Anyway, I've been inactive for the past week or so because I've had final projects to do. But here's the latest stuff I've been coming up with. Remember all that qualified naming code I posted here before? Well, I have a third version, which is probably much better. It's based on Slava's original idea for qualified naming. Instead of having a word like math or a prefix like << to mark what vocab something is in, what if you prepend it onto the word name itself? That is, what if you used math:+ instead of math: + or << math + >> The advantage of that, besides saving one or four characters, is that it is integrated into the language better. For example, you can do \ math:+ and all will work properly; the word + from the vocab math will be pushed on the stack. The other solutions don't do this right. So, here's the surprisingly short code needed to achieve this. Note that this code only works with the latest CVS because it uses the new module system, which treats vocabs differently.

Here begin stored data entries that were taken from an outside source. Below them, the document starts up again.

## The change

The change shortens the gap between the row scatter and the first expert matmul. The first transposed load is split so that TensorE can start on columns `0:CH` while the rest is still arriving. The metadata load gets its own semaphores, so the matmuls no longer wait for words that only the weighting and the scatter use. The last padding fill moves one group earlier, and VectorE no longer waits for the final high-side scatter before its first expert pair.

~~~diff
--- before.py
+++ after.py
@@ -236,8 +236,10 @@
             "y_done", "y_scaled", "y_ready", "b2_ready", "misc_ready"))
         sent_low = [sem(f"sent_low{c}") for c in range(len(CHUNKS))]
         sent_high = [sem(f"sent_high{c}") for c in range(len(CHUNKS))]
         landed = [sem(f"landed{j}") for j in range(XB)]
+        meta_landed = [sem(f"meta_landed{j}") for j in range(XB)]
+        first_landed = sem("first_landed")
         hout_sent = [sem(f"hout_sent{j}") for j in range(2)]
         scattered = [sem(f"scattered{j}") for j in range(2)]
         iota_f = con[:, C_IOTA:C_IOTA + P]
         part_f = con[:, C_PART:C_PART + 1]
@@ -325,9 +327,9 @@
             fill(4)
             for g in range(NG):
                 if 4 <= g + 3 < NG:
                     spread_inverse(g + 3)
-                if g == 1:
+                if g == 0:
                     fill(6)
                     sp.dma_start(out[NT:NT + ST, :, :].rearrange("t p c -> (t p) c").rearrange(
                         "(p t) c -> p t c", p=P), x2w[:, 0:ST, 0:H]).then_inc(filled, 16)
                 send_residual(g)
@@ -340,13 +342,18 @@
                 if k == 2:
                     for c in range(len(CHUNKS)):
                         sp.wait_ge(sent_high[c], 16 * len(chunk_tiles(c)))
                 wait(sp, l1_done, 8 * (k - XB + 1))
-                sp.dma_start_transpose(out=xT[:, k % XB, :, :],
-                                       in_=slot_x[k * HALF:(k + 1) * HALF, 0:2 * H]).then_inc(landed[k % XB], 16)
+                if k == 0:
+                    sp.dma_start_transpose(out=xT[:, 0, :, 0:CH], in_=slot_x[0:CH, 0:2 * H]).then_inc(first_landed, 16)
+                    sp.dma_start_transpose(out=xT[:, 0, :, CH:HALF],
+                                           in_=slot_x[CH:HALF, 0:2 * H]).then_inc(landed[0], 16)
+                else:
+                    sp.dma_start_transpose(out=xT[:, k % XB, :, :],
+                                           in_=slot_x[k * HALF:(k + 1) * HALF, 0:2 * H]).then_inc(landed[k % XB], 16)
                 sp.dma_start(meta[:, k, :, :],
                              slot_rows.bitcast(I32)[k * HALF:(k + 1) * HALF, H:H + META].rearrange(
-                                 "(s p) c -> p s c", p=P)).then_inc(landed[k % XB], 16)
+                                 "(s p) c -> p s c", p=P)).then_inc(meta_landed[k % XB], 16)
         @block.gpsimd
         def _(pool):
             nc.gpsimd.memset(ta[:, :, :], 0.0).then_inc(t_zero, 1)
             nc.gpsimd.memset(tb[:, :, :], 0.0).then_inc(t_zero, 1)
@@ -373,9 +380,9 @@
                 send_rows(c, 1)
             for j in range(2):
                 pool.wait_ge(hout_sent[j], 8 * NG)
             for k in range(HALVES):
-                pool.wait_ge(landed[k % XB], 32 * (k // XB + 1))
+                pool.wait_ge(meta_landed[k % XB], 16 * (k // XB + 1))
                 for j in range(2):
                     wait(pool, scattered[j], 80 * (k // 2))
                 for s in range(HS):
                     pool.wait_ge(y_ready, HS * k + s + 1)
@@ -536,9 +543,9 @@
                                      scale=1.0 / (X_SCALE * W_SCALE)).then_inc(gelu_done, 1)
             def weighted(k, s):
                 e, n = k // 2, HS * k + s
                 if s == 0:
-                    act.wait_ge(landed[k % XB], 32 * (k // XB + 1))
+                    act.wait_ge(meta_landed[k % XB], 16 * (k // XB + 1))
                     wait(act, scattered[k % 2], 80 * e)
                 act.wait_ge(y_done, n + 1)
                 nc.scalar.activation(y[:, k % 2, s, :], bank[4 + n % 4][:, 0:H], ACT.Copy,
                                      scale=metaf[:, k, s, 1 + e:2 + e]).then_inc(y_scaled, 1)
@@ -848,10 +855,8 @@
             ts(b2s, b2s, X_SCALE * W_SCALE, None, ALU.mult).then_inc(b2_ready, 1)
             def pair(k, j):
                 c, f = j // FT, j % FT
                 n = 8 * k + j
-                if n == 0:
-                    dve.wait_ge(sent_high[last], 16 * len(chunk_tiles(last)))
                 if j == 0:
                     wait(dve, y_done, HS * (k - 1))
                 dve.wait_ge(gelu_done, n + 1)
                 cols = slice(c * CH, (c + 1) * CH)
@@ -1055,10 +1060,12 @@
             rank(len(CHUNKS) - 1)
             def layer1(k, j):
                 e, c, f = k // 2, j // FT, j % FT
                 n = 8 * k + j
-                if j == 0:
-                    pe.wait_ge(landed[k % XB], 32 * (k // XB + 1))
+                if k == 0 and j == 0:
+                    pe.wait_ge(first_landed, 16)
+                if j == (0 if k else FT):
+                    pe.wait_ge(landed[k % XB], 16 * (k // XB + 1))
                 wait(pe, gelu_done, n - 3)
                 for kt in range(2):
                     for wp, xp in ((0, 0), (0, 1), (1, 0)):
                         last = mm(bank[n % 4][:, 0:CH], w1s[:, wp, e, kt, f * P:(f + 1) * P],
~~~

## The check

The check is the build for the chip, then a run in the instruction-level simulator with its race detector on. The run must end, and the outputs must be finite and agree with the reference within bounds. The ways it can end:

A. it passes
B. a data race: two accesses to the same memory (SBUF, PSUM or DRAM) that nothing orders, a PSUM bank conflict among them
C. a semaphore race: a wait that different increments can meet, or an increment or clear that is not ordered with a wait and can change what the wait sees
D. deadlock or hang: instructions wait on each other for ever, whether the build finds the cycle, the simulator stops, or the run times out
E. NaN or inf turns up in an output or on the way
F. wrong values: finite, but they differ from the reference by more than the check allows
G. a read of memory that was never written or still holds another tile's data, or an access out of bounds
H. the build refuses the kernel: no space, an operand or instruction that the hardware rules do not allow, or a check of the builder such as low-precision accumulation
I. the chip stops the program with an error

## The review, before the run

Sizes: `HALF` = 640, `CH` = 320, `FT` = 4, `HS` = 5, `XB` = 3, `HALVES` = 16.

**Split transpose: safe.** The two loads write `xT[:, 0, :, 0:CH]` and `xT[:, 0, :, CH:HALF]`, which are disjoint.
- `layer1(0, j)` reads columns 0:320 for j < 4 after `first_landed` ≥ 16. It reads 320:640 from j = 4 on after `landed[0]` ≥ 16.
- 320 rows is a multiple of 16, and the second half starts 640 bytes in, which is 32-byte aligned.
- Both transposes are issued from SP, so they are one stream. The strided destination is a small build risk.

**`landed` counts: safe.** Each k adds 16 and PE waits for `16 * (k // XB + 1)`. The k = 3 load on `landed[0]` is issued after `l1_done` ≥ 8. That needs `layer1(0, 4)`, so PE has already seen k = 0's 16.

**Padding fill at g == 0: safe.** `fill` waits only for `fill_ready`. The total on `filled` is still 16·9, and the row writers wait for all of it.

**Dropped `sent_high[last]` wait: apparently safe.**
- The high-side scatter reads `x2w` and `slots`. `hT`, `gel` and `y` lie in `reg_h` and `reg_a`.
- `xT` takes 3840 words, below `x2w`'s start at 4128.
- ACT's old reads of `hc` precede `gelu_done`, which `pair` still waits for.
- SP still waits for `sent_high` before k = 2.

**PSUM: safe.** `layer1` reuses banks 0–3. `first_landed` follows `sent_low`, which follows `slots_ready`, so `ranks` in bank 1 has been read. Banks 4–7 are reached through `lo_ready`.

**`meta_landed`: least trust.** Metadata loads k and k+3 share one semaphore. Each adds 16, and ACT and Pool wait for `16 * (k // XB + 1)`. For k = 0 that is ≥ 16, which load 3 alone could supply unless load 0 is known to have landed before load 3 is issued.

USING: kernel sequences assocs parser vocabs namespaces ;

: define-qualified ( vocab-name -- )
[ CHAR: : add ] keep vocab vocab-words
[ >r append r> ] assoc-map-with use get push ;


: QUALIFIED:
scan define-qualified ; parsing


So the things I'm working on now are (a) Unicode, which should be ready for .90, or if not, .91, and (b) improvements on libs/xml. You probably thought libs/xml was done after so much work. Well, Matthew Willis is writing a Jabber client in Factor. To do that, he has to parse XML without exhausting the stream. Now, because the XML library is stream-based, it can handle streams just fine. The only problem is that, with the DOM-style view (which is reached using the words read-xml or xml-chunk, among others), the stream is exhausted. So, in their current state, it is unusable for this purpose. These structures are strict, not lazy (a path I may explore in the future, along the lines of HaXML, which I still have to read about).

The solution is to extend the pull-xml view. When I implemented it, I never thought it would be that useful, but now it turns out to be very useful for these incremental situations. To extend the DOM view to pull-xml, all I have to do is write a word which will pull the next DOM-view element--a tag, string, or other similar thing. Except, if the next element is a closing tag, I have to return that. The implementation of this is almost done, and when it is, Yuuki should be able to make the Jabber client relatively easily, without having to reinvent the wheel of the tree structure that XML follows.